I have something to add to this. every single time I look up reference pictures, I get shitty ai generated bullshit. I've actually reached the point where I discovered that pasting this into google gives you a solid filter for 99% of the ai art. typing in -"word" will filter out all results with that word. I might end up making another one to filter out costumes and all that shit for better historical results when looking at outfits for my characters from various time periods.

if you don't put a space before it, it won't work so keep that in mind. if there are any I might have missed that are still coming up in your results, put them in tags. and I'll add them to the original post. if you see this and you end up using it, please reblog so more people, especially artists and charecter designers, are able to find it.
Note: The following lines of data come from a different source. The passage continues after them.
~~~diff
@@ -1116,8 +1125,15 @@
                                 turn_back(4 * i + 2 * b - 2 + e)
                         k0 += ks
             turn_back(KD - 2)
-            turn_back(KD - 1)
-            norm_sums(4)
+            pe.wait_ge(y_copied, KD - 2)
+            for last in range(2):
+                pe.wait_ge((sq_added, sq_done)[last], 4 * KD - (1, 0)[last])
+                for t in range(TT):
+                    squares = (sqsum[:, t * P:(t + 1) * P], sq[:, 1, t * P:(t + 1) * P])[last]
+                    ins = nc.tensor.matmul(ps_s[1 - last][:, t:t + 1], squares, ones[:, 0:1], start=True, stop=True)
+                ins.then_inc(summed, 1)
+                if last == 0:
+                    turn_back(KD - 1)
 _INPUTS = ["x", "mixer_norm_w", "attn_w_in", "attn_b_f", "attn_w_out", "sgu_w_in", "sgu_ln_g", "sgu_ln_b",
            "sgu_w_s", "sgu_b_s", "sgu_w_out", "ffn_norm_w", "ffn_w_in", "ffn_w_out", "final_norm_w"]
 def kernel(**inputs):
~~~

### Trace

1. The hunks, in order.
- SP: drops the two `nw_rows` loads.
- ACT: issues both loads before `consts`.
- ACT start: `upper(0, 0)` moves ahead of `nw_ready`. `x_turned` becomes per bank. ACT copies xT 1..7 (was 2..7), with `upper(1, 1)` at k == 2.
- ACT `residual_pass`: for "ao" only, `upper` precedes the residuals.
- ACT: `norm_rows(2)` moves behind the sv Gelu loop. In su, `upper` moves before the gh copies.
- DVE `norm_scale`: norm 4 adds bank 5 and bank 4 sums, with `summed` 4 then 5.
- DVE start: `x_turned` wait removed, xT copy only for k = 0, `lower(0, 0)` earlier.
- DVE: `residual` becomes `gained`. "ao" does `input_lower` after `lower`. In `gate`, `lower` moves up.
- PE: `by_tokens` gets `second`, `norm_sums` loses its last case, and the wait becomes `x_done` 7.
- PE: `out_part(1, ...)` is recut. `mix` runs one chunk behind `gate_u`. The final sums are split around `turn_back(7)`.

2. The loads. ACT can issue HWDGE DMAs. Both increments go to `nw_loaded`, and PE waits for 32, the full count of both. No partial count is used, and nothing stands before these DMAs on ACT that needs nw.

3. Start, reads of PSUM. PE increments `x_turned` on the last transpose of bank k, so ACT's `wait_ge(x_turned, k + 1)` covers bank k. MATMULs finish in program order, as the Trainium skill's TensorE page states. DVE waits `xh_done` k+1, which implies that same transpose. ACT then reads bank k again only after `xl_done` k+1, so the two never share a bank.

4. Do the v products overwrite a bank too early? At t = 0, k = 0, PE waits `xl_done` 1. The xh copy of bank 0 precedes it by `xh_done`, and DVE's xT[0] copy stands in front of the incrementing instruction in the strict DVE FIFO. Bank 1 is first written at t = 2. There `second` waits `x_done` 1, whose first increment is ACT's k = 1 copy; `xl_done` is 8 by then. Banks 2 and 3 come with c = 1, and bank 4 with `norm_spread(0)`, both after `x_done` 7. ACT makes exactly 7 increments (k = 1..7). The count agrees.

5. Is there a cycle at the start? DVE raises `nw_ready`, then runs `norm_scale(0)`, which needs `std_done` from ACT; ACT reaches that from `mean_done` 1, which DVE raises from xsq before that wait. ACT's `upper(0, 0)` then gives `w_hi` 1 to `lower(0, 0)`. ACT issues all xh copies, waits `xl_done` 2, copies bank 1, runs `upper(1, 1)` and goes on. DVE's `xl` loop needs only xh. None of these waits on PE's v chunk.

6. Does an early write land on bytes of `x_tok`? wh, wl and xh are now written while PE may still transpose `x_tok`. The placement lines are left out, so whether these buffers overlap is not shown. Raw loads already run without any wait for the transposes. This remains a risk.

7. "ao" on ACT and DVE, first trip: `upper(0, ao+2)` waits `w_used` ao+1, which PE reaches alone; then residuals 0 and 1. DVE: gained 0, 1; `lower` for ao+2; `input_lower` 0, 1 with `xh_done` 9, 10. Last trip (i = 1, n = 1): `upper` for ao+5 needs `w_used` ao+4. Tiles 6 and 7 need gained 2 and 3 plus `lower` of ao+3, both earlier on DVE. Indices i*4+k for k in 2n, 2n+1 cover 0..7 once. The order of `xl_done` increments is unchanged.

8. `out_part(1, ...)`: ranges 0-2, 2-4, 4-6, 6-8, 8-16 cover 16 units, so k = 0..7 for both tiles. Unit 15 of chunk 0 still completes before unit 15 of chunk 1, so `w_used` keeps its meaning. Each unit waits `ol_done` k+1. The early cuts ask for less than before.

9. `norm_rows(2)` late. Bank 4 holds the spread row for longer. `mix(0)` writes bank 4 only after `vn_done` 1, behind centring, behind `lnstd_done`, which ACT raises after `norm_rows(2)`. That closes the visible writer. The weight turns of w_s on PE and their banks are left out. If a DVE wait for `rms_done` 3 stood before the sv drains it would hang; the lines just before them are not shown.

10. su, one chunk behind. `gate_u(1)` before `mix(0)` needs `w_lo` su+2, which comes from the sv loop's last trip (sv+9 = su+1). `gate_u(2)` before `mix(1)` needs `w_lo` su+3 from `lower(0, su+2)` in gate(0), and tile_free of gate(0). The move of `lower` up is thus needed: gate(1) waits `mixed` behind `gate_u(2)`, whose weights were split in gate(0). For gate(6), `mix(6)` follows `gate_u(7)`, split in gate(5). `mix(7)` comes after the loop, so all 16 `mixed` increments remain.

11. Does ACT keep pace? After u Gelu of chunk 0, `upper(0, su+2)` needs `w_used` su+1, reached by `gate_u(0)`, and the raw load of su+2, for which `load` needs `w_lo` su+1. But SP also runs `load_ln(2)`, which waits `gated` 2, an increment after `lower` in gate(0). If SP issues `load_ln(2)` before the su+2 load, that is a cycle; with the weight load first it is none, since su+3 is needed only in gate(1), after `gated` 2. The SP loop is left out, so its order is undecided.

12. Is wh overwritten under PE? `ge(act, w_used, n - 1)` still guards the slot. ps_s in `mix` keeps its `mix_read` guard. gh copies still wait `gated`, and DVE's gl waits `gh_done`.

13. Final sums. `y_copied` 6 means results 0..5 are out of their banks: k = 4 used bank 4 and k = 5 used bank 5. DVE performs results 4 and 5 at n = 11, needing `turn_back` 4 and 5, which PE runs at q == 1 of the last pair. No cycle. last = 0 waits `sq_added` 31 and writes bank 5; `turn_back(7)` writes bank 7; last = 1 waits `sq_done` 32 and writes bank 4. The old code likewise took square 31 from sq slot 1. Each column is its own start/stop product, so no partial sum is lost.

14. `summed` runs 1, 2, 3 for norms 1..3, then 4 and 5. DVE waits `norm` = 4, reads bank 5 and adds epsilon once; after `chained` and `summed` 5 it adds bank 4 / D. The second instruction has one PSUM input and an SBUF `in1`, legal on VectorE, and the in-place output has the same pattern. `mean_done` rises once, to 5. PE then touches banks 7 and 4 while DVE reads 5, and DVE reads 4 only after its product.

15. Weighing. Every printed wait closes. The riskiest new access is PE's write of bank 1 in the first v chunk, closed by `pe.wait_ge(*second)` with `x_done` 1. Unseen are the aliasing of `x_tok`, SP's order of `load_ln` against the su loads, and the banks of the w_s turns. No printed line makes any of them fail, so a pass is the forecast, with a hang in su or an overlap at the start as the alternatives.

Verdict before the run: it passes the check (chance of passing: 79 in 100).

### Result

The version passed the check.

Google is becoming rapidly unstable due to the influx of ai art, and it makes me incredibly sad, first of all, that my work as an artist is becoming rabidly obsolete. This is not worth it. Ai art is not worth it.

Here is the anti ai filter, note that this only works for image searches and only serves as a filter for art. due to the amount of ai writing concealed in media, I have no real way to create a filter for that. I hope this helps the art homies who are sick of this shit, and the people who just want to look at human art for a change:

-”starryAI” -”Krea” -”freepik” -”lexica” -”Midjourney” -”hayo” -”storybird.ai” -"Craiyon" -"ai art generator" -"prompt hunt" -"Opendream's ai" -"nightcafe creator" -"arthub.ai" -"open art" -"playground ai" -"PixAi.art" -"Creative fabrica" -”ai” -”Tensor.art” -”Images.Ai”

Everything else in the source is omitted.